The following morning the protestors were there again but this time with a twist. They had a huge group of kids with them. These middle- to high school-age kids were out there on the street corner hollering at us. These children didn’t have the slightest understanding of what we were going through but they were taught they had the right to judge us. It was really quite sad.
The guard checked us in and we met with the group again. This day was much shorter; just a quick ultrasound to determine the baby’s positioning and some sedation for a laminaria change. We had a short counseling session and then were released back to the hotel. The third day proceeded much the same except that at the end of the day they determined that I may go into labor overnight so I must stay at the clinic. I was released to get my things and to grab dinner. I arrived back at the clinic at 9:00 p.m. The attendant and the nurse greeted us and showed us to our beds. I was still exhausted so I went to bed pretty quickly, but my husband is a night owl so he stayed up with chatting with the attendant for a while. She was so great about answering his questions and making him more secure.
The next morning they gave me oxytocin to start my labor. A couple of hours later I delivered our son into this world. The drugs gave me amnesia but I do remember having a dream that my father-in-law and brother were looking down on me from heaven with the baby. They reassured me that everything was okay. I think sometimes God gives us those little nudges to help us through the hard days. Later that afternoon when the drugs had worn off we had a viewing of our son. I was unprepared for what I would see because during the two weeks since our final ultrasound the baby had developed severe hydrocephalus. Still, I am grateful that we made the decision to have those few precious minutes with our son. I felt reassured that he was in a better place and that we had made the right decision.
It has now been five weeks. There are days when I am absolutely devastated. There are days when I almost feel like me. I hate that my son is gone. I hate that I had to make the decision to end his life. I hate that my womb and my arms are empty. But I am strengthened in the fact that I made my decision by focusing on him and what was best for him. I am eternally grateful to the wonderful people that guided me through this horrible experience with compassion, love, and understanding.
Update, October 2016
It is hard to believe those words were mine 10 years ago. Life has changed, I have grown, and yet this is still an issue.

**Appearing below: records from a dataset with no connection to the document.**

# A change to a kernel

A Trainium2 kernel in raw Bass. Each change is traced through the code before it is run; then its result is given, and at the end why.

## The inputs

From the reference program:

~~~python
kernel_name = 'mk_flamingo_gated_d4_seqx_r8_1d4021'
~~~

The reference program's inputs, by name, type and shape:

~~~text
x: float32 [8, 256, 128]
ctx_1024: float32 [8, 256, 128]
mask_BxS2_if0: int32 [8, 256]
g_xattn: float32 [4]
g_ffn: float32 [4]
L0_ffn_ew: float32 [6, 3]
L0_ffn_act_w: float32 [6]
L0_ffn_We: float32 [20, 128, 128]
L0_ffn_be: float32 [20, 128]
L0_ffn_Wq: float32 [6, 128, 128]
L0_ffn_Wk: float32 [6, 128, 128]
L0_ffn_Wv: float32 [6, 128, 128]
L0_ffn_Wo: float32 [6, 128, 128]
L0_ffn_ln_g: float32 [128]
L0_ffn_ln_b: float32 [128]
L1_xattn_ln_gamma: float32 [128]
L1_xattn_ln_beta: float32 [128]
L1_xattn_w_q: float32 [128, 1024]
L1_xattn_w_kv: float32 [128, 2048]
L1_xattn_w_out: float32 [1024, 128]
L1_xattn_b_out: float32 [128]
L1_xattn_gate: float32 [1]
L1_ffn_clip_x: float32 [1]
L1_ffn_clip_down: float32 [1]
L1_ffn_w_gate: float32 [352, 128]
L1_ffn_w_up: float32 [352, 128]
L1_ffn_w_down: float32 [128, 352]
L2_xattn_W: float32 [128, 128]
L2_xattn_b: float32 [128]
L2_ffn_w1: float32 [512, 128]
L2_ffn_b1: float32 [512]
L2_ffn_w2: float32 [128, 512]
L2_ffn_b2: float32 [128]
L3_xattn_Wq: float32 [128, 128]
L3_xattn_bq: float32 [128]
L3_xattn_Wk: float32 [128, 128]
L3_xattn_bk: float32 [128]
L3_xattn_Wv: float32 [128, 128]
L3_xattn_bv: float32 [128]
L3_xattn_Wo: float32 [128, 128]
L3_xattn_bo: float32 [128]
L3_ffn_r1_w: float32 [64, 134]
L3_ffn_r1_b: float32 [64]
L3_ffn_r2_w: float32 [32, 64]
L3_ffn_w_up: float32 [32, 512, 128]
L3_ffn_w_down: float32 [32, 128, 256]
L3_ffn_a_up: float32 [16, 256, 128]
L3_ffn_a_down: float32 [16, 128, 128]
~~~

It seems as though we will never escape the world where we are nasty, evil, horrible but let me tell you. We are not. We are mothers. We loved our children. We made the best choices we could. And we miss them, always. My sweet rainbows haven’t replaced their brother, time hasn’t healed all wounds, and I still bleed when we as a group are attacked. I pray that one day our country will stop the hatred and hear the hurt.

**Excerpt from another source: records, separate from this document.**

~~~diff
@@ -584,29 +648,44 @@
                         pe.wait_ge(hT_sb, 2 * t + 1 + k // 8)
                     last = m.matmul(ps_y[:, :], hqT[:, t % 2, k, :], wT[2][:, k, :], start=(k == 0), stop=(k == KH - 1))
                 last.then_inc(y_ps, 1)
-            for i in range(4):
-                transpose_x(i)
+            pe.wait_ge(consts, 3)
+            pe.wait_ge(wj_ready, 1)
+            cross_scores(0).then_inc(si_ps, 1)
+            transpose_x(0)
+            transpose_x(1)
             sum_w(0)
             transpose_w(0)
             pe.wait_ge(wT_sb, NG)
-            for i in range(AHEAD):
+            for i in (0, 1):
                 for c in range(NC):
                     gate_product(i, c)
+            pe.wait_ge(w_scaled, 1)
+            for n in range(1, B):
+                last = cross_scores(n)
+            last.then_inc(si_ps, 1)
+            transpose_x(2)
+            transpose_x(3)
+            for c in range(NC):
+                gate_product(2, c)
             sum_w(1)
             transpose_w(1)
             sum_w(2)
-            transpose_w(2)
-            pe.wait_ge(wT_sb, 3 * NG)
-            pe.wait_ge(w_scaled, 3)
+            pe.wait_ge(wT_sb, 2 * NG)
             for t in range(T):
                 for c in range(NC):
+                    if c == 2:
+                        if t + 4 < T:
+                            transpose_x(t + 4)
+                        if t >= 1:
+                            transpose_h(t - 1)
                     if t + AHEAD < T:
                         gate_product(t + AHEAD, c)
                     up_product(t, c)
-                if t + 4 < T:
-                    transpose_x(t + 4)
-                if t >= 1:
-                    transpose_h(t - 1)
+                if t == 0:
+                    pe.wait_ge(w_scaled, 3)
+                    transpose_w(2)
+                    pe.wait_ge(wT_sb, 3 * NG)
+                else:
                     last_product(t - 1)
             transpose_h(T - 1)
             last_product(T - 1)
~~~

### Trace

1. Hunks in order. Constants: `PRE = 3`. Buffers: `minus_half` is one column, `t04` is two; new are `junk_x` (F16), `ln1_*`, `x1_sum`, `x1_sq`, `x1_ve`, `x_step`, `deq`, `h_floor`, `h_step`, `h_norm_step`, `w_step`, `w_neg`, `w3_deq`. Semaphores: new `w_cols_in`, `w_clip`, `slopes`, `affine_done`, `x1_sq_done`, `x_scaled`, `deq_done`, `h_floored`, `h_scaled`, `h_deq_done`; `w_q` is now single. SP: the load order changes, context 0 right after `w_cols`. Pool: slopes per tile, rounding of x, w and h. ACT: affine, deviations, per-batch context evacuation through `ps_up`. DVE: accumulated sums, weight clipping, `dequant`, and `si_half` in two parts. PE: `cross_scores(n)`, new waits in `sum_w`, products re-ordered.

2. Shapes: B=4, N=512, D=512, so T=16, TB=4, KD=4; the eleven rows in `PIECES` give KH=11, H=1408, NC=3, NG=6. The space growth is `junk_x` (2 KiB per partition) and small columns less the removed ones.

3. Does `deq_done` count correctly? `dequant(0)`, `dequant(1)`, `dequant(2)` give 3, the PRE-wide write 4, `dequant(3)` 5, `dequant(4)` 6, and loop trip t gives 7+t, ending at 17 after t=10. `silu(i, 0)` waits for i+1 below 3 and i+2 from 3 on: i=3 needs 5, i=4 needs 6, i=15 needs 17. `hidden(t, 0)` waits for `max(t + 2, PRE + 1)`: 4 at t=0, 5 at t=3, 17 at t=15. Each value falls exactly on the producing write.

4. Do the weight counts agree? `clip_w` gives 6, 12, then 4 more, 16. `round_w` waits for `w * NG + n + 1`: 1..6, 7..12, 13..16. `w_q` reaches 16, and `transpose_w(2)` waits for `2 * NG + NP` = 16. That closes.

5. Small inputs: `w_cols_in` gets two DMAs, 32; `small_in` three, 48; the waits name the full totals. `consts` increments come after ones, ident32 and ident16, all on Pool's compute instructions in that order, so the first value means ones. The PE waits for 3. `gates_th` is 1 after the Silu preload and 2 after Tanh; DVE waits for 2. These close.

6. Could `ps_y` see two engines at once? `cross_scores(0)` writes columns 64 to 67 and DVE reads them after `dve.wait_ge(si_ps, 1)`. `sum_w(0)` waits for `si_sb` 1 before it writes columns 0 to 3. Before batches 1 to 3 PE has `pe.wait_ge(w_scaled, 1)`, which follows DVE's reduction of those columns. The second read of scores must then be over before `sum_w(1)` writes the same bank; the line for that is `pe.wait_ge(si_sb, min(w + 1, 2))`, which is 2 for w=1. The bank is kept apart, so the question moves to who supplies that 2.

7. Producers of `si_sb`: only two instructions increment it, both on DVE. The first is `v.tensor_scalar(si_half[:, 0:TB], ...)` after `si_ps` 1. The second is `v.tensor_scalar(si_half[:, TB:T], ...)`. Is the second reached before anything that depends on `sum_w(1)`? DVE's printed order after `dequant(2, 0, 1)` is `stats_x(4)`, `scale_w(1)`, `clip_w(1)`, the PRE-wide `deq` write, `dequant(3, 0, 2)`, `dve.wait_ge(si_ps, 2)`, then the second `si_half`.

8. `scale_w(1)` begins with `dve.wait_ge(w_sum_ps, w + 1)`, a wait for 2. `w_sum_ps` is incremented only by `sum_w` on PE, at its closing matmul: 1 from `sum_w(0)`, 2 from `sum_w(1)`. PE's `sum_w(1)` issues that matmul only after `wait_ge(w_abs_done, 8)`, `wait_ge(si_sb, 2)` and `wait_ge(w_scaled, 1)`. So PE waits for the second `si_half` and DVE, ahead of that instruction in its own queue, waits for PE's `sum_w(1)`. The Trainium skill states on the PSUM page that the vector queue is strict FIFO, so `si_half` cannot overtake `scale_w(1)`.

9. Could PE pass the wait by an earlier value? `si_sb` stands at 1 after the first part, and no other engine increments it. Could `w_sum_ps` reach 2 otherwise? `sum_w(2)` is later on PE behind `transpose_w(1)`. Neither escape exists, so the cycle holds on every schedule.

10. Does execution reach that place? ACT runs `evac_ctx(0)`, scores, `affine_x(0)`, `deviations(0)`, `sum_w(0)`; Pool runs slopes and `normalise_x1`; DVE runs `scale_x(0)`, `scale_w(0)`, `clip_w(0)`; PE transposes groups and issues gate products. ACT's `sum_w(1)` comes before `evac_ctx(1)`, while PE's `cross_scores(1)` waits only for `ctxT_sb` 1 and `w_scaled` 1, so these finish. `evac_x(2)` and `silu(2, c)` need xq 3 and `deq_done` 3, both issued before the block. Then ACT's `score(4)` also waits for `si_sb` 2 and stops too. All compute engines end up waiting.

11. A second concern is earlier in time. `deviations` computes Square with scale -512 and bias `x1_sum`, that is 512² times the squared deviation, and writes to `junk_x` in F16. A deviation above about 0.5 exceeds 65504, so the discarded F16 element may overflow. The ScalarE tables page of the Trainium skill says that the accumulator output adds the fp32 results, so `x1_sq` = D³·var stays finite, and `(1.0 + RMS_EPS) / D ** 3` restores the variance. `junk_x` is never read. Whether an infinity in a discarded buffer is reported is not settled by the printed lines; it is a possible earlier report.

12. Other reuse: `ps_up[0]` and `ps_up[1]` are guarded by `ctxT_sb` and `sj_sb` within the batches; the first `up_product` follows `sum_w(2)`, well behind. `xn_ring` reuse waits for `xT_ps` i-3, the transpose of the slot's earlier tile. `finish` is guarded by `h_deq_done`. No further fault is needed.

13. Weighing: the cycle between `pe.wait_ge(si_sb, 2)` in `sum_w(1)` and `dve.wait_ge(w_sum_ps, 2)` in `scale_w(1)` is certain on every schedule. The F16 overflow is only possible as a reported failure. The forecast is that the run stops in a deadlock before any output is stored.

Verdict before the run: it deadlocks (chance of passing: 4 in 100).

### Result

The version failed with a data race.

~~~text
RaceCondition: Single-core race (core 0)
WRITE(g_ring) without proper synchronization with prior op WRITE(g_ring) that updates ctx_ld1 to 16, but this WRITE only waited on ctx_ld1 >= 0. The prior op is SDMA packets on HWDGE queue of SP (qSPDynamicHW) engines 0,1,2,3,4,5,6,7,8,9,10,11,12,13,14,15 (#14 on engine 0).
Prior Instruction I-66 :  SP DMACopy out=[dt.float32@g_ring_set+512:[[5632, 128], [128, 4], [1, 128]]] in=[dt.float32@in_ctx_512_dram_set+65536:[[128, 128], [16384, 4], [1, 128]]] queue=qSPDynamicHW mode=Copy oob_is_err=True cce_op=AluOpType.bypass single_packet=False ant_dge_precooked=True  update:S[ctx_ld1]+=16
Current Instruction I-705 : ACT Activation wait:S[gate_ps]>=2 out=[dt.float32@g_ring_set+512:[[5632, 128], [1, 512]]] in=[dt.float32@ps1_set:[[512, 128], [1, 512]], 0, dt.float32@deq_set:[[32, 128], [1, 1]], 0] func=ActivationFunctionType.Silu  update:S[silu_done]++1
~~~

In the last ten years, I found a place where I can discuss my past. Where there is understanding of my decisions even if they don’t agree. I’ve found a life where my decisions are respected. My son’s father and I divorced which sounds awful, at the time it certainly felt like it was, but now it is a blessing. I share my life with a man who loves and accepts all of me. Who doesn’t take those pieces where I’m vulnerable and use them to attack me. I count myself grateful for my son because his loss made his father’s abuse more obvious to me. I was able to see who he was and do the hard work to become who I wanted to be.
I am a better person because I am his mother.